Read each sentence to find out whether there is any grammatical or idiomatic…

2023

Read each sentence to find out whether there is any grammatical or idiomatic error in it. The error, if any, will be in one part of the sentence. The letter of that part is the answer. If there is ‘No error’, the answer is (e). (Ignore errors of punctuation, if any).

The cell’s nucleus is like (A)/ the conductor of a huge (B)/ opera who tell all the (C)/ performers what to do (D)/.

  1. A.

    A

  2. B.

    B

  3. C.

    C

  4. D.

    D

  5. E.

    No Error

Attempted by 6 students.

Show answer & explanation

Correct answer: C

Concept

A verb must agree with its subject in number. When a relative clause (introduced by who / which / that) describes a noun, the verb inside that clause must match the number of the noun it refers back to: a singular antecedent takes a singular verb (he tells), a plural antecedent takes a plural verb (they tell).

Application

Identify the antecedent of the relative pronoun ‘who’, then check the verb that follows it:

  1. The noun being described is “the conductor of a huge opera”. The head noun is “conductor” — singular.

  2. ‘who’ therefore refers back to the singular ‘conductor’ (not to ‘performers’ or ‘opera’), so its verb must be singular.

  3. The sentence uses the plural form “tell” (“who tell all the…”). A singular subject needs “tells”.

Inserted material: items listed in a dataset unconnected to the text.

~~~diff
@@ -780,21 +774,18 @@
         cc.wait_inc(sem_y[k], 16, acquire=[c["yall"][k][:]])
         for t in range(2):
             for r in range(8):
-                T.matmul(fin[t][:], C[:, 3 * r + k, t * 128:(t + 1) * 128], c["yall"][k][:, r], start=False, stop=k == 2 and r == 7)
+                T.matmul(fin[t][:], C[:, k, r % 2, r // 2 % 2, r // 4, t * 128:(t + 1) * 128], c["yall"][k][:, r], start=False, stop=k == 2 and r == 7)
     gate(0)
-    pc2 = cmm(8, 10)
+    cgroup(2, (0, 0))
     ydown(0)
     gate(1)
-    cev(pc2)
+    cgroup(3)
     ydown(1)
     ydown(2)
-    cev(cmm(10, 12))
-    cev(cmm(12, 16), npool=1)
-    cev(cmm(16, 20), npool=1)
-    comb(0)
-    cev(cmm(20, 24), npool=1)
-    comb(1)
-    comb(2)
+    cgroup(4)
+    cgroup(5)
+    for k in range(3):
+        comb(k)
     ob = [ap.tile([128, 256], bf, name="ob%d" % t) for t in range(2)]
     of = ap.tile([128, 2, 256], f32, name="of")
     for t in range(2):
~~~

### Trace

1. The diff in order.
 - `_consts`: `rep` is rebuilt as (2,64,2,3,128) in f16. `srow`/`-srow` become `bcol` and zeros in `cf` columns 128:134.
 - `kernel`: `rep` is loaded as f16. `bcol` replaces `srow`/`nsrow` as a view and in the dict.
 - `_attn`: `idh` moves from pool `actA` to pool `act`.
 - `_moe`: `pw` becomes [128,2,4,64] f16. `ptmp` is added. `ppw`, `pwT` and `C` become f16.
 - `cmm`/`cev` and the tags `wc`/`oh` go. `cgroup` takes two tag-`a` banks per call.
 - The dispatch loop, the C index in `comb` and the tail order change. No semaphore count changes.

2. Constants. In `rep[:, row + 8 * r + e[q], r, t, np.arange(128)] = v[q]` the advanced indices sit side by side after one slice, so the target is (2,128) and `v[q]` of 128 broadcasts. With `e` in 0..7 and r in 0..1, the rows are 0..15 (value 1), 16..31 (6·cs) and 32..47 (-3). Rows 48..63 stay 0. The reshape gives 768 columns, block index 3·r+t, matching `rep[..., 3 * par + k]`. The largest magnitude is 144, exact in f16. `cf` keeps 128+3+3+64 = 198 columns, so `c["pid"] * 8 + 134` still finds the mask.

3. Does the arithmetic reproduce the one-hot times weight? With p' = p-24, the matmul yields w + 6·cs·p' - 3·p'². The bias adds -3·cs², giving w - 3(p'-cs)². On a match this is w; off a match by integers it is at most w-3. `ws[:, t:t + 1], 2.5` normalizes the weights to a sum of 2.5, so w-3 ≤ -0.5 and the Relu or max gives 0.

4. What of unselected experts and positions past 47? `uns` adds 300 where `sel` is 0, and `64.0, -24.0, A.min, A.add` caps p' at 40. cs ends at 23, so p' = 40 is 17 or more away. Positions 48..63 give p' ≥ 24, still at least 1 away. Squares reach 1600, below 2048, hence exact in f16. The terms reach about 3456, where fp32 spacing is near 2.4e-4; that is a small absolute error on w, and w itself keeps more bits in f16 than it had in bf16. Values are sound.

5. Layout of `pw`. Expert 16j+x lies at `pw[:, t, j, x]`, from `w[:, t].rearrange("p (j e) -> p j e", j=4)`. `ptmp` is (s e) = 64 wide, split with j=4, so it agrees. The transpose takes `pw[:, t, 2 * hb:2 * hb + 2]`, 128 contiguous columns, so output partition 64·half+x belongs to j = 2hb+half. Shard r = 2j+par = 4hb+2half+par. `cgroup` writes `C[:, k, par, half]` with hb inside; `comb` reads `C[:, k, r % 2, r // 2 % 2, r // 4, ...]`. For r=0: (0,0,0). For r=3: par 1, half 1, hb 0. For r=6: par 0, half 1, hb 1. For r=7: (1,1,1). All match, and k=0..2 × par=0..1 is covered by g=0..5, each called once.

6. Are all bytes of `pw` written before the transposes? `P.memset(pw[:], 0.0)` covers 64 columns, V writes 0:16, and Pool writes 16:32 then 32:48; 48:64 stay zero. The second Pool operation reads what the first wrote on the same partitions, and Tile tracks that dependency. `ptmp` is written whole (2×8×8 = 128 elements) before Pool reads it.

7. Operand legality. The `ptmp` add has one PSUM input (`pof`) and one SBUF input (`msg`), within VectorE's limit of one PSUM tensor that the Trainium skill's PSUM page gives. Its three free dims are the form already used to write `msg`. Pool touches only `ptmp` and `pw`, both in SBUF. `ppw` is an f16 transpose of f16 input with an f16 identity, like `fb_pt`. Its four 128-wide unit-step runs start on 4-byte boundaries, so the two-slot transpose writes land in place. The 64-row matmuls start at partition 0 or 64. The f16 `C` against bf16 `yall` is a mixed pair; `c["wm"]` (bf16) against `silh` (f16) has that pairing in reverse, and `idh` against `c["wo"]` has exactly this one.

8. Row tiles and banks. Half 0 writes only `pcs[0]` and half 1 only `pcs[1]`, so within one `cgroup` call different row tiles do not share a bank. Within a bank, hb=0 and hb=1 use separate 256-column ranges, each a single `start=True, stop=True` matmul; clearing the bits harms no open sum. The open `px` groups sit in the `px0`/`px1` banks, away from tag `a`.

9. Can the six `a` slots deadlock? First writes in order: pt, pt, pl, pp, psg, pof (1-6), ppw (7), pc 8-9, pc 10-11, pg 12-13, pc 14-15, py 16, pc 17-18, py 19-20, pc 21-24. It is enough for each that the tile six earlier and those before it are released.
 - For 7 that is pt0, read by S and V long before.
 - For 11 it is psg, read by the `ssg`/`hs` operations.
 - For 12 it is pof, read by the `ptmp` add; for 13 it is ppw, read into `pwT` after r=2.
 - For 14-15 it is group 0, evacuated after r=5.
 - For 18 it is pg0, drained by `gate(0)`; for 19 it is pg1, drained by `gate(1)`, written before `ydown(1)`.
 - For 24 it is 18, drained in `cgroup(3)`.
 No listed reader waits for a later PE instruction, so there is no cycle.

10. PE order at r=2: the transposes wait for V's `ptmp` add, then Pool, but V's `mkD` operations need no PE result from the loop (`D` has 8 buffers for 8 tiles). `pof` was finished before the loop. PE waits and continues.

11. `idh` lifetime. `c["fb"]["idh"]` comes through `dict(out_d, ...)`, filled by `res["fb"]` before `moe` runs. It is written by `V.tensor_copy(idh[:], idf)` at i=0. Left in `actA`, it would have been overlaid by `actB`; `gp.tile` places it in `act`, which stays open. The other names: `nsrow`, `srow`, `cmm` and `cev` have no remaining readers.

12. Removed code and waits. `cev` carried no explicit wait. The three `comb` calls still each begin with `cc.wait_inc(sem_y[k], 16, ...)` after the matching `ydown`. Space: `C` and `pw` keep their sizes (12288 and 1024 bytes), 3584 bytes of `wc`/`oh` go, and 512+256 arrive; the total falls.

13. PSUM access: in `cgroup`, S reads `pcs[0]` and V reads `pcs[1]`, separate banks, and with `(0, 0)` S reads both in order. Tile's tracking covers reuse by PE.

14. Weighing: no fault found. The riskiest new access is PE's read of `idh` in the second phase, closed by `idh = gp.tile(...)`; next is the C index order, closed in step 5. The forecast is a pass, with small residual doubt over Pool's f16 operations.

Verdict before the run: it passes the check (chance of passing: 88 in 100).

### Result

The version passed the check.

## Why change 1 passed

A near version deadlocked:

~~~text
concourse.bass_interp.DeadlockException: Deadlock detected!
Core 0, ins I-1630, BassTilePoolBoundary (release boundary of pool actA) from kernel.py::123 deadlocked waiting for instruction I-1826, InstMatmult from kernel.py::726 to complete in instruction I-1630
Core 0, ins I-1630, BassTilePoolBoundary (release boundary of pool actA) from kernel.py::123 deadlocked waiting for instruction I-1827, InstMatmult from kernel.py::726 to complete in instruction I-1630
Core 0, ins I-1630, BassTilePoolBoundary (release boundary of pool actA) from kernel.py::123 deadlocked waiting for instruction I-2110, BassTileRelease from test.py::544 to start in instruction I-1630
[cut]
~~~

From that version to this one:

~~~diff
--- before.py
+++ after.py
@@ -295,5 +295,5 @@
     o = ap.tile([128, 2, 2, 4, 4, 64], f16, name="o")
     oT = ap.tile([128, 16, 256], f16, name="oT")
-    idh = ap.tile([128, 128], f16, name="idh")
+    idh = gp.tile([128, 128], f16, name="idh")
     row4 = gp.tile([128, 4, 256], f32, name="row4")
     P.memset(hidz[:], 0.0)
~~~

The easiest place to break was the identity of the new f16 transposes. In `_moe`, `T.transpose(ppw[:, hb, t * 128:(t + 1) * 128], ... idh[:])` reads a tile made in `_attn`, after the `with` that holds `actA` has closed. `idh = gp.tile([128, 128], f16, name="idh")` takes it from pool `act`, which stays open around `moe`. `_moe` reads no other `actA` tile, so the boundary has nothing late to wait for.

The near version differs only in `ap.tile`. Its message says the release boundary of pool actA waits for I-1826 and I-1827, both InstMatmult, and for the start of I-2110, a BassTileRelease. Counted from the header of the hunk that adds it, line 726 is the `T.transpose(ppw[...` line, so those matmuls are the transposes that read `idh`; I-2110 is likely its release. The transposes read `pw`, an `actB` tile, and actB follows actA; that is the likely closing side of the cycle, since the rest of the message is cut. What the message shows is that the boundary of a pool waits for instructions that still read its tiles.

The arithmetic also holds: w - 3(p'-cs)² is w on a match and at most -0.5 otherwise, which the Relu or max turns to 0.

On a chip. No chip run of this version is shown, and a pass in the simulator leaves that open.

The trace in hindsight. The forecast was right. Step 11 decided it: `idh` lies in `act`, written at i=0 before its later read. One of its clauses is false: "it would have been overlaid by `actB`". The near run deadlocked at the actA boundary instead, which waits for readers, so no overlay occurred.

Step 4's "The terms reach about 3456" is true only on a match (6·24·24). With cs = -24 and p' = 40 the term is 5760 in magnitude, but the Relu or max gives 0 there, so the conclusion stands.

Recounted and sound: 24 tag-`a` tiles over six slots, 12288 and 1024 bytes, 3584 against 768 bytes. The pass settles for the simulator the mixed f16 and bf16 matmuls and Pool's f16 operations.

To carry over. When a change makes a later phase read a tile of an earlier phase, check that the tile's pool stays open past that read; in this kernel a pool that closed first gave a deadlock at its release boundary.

Correction: “…the conductor of a huge opera who tells all the performers what to do.” The grammatical error lies in the segment “opera who tell all the”.

Cross-check

Replace the clause with a simple pronoun to hear the agreement: “the conductor … he tells” sounds right, while “he tell” does not. This confirms the singular verb ‘tells’ is required, so the segment containing ‘tell’ carries the error.